Como campeão, Emilio acumulou 19 pontos e aumentou seu ELO (sistema de pontuação) para 2.621. Encontra-se somente a 79 pontos de ingressar na elite mundial dos 'super grandes mestres' de 2.700, onde nem Julio Granda conseguiu chegar. Por hora ocupa o 231º lugar no ranking.

Porém, seu objetivo não é apenas retomar sua carreira enxadrística por cima, mas também promover o xadrez em colégios, universidades e bairros. Tirar do jogo o estigma de complexo e lento. Pensa em formar uma associação.
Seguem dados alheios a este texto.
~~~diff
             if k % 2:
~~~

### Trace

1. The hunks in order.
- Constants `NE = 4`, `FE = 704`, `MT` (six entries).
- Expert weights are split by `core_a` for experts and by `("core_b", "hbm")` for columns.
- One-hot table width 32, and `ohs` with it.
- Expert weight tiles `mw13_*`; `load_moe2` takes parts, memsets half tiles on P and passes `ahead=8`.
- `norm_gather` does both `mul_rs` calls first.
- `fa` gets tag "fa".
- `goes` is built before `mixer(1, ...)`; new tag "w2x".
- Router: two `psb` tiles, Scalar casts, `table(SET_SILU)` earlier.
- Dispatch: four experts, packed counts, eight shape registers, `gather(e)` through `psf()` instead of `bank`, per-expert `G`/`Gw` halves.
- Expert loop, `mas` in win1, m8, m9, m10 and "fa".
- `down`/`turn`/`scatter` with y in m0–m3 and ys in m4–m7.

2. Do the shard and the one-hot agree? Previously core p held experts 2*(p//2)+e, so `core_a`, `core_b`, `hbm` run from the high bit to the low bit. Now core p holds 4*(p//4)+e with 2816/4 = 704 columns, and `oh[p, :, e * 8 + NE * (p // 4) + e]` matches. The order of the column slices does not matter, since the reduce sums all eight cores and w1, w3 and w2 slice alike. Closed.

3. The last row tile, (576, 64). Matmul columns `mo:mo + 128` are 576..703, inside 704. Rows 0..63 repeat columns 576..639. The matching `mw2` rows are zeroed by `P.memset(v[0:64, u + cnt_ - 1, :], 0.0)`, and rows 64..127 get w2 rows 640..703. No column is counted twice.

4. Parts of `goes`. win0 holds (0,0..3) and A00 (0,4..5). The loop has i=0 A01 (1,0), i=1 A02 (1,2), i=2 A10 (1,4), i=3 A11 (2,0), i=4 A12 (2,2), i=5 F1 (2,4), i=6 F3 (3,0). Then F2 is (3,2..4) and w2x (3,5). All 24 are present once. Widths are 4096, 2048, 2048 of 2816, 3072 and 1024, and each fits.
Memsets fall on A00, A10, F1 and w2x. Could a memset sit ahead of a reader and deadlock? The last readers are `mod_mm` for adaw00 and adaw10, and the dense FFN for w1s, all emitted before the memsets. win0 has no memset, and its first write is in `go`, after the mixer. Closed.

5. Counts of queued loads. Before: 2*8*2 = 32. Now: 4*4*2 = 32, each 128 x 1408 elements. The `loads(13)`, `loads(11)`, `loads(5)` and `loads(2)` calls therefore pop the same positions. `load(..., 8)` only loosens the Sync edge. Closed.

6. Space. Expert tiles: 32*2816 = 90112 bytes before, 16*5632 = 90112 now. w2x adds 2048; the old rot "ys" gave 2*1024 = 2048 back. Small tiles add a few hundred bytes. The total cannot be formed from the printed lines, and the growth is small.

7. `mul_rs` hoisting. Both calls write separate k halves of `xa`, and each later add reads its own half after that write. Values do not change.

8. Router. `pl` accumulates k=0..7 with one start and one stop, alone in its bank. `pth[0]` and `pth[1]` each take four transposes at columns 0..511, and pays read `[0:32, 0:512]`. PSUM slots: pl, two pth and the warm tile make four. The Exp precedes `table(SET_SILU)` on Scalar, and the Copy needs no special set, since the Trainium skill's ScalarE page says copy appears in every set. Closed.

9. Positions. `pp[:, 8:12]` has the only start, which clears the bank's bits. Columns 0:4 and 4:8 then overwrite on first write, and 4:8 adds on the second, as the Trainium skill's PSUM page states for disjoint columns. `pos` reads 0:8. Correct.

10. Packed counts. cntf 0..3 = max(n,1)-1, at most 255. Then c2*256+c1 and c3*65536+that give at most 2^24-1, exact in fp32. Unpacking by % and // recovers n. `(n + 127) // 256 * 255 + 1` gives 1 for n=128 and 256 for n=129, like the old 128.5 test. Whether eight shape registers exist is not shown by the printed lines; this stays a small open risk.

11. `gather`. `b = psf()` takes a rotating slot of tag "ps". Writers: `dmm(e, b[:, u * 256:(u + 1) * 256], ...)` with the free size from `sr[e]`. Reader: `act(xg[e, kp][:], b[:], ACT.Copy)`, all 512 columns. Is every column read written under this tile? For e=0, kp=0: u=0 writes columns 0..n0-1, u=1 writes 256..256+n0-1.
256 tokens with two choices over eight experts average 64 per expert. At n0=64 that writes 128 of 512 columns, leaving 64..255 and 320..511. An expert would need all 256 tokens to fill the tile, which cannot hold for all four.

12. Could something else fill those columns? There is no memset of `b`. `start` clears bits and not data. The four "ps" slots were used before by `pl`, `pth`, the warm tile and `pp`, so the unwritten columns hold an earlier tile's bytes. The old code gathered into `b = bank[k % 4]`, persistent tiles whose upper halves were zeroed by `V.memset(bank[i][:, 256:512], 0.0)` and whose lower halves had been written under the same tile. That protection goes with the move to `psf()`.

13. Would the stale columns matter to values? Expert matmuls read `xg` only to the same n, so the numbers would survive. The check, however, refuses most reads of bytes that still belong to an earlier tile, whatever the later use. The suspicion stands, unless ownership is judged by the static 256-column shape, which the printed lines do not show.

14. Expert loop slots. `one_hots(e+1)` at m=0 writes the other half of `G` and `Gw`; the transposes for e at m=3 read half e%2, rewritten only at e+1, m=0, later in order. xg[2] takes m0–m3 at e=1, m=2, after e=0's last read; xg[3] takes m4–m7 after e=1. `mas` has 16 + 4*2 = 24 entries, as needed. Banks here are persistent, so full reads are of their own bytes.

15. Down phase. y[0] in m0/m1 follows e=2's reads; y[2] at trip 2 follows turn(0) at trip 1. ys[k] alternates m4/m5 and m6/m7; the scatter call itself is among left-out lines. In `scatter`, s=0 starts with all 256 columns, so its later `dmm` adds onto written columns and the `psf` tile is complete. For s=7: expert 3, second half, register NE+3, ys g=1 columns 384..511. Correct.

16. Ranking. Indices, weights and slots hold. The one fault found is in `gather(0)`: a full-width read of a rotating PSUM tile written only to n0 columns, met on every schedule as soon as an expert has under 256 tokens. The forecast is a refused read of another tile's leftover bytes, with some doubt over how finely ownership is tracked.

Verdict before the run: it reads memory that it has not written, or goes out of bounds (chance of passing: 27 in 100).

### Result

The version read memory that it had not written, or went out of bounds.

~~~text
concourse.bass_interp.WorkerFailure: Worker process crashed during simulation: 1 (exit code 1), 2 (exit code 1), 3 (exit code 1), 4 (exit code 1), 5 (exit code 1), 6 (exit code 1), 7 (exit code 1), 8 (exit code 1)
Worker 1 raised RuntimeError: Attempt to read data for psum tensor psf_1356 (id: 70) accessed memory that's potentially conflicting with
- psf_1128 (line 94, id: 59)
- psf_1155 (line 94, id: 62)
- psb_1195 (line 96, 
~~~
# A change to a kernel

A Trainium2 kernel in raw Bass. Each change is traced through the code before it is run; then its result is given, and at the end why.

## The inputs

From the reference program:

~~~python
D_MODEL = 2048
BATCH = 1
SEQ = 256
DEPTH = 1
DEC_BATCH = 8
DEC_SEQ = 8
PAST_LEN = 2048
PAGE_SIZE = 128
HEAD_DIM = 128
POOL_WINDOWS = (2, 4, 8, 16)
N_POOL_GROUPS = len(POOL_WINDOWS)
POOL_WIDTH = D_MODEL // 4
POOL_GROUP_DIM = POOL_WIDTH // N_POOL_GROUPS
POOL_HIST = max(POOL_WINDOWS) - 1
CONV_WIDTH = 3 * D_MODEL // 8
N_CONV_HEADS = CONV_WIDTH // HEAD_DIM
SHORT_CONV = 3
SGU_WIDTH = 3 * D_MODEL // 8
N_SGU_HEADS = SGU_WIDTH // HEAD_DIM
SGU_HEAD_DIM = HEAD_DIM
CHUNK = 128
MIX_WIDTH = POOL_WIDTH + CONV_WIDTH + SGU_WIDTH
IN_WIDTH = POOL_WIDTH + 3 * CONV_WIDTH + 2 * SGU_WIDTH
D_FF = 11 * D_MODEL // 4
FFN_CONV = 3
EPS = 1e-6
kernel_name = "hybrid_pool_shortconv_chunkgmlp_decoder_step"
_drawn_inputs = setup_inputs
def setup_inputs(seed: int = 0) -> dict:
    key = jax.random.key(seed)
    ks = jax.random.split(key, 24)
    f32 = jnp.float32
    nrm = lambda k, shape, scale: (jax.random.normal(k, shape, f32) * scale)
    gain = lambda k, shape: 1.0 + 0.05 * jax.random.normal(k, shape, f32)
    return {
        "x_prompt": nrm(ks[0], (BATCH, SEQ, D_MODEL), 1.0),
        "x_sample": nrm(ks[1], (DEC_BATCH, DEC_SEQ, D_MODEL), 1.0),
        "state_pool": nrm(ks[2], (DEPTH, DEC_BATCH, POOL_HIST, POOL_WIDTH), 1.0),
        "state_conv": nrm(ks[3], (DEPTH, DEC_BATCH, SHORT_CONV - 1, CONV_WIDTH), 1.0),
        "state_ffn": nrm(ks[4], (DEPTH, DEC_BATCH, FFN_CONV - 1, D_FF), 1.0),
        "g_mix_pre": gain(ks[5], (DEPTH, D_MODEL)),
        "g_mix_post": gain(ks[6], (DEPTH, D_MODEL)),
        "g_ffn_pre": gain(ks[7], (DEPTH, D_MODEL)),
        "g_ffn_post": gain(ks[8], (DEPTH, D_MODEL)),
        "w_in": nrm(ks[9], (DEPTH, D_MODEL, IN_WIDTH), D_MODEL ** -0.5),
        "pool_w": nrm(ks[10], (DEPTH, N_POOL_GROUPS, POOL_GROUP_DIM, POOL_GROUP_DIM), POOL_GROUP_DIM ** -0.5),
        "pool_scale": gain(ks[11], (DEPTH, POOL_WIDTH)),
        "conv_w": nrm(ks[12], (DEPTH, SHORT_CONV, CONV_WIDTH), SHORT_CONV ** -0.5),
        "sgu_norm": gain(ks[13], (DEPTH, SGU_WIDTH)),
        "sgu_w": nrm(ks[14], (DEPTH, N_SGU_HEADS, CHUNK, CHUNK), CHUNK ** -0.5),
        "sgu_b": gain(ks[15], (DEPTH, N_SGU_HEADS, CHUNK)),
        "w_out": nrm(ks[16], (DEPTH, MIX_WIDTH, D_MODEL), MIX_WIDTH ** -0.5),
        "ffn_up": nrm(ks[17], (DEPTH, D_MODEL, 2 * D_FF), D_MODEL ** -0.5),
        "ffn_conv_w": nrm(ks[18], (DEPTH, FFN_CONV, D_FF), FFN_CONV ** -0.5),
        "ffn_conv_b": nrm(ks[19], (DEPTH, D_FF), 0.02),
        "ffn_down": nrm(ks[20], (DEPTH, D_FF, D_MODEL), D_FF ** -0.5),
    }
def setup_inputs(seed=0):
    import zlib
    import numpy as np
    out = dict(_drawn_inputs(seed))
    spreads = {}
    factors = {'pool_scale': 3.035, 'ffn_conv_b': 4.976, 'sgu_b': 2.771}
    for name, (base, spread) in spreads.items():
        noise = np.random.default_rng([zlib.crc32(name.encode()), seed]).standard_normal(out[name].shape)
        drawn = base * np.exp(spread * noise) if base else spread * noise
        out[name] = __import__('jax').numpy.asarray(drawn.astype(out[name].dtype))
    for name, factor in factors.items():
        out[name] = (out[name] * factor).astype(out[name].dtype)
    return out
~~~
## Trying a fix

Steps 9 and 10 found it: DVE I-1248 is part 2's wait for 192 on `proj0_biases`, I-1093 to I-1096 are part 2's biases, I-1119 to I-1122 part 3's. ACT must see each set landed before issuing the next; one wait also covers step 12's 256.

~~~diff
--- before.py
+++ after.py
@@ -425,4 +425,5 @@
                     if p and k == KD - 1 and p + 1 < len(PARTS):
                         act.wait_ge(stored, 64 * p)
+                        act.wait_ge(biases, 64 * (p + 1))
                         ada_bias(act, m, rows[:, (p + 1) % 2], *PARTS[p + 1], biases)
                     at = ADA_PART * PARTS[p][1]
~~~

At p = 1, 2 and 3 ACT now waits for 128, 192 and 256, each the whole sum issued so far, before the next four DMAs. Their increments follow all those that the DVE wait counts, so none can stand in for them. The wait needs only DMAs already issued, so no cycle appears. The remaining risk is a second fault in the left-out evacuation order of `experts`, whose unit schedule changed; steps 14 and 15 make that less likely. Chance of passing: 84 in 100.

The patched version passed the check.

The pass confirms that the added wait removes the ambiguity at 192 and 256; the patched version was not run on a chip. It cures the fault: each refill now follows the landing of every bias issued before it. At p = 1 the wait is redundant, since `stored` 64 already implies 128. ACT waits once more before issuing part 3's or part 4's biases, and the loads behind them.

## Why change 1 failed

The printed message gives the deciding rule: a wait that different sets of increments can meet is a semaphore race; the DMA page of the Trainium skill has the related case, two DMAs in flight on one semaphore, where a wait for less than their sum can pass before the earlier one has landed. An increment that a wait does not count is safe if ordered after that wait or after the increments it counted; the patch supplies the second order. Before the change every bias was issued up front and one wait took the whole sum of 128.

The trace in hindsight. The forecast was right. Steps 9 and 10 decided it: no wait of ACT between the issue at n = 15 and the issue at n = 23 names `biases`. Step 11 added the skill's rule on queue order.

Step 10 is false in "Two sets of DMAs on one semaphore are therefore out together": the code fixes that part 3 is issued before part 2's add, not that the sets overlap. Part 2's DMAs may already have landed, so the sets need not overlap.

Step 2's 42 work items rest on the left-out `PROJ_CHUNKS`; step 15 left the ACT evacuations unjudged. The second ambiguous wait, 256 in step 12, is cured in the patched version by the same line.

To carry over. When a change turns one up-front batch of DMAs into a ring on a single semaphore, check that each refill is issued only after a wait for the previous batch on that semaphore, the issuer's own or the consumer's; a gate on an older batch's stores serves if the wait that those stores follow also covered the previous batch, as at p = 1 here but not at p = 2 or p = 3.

_ Gostaria de ser um líder e levar o xadrez a todo meu país, ser reconhecido por minhas vitórias e deixar para trás a história que não me faz bem. Meus resultados eram instáveis porque minha vida também era.

Em alguns dias, Emilio Córdova irá a Barcelona para disputar um circuito de cinco torneios que se estenderá até dia 15 de setembro.

Seja qual for o resultado, uma família e uma sopa quente o esperam. A partida mais importante já está ganha.